_WHAT YOU HAVE TO DO_: Reproduce the line that contains "L3_conv_theta_W: float32 [64, 32]" and every line after it through the end of the records, exactly, with nothing added.

_LISTED ENTRIES_:
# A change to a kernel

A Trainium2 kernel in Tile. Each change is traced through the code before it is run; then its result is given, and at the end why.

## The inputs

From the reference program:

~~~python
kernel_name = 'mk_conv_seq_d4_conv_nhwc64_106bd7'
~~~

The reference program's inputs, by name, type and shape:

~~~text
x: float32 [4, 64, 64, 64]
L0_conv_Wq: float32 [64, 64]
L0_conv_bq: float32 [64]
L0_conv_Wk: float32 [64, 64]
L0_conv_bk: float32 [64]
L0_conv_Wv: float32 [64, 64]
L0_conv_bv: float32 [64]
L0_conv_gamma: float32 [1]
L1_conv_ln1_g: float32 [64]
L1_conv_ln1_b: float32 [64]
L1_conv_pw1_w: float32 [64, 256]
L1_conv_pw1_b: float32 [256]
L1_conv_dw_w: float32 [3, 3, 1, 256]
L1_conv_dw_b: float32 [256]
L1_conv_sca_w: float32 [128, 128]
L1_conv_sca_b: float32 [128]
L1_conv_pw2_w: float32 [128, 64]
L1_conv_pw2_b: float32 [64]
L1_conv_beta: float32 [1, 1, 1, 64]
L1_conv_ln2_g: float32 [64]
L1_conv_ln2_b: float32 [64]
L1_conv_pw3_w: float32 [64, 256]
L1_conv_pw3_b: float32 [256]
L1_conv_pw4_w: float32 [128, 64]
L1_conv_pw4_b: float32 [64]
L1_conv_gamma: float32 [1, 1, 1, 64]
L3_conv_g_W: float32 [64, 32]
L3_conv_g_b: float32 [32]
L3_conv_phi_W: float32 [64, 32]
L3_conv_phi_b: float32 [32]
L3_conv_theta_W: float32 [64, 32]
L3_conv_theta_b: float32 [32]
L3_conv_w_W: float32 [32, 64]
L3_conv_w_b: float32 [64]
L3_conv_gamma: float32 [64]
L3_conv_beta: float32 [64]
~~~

_ANSWER SECTION_:
L3_conv_theta_W: float32 [64, 32]
L3_conv_theta_b: float32 [32]
L3_conv_w_W: float32 [32, 64]
L3_conv_w_b: float32 [64]
L3_conv_gamma: float32 [64]
L3_conv_beta: float32 [64]
~~~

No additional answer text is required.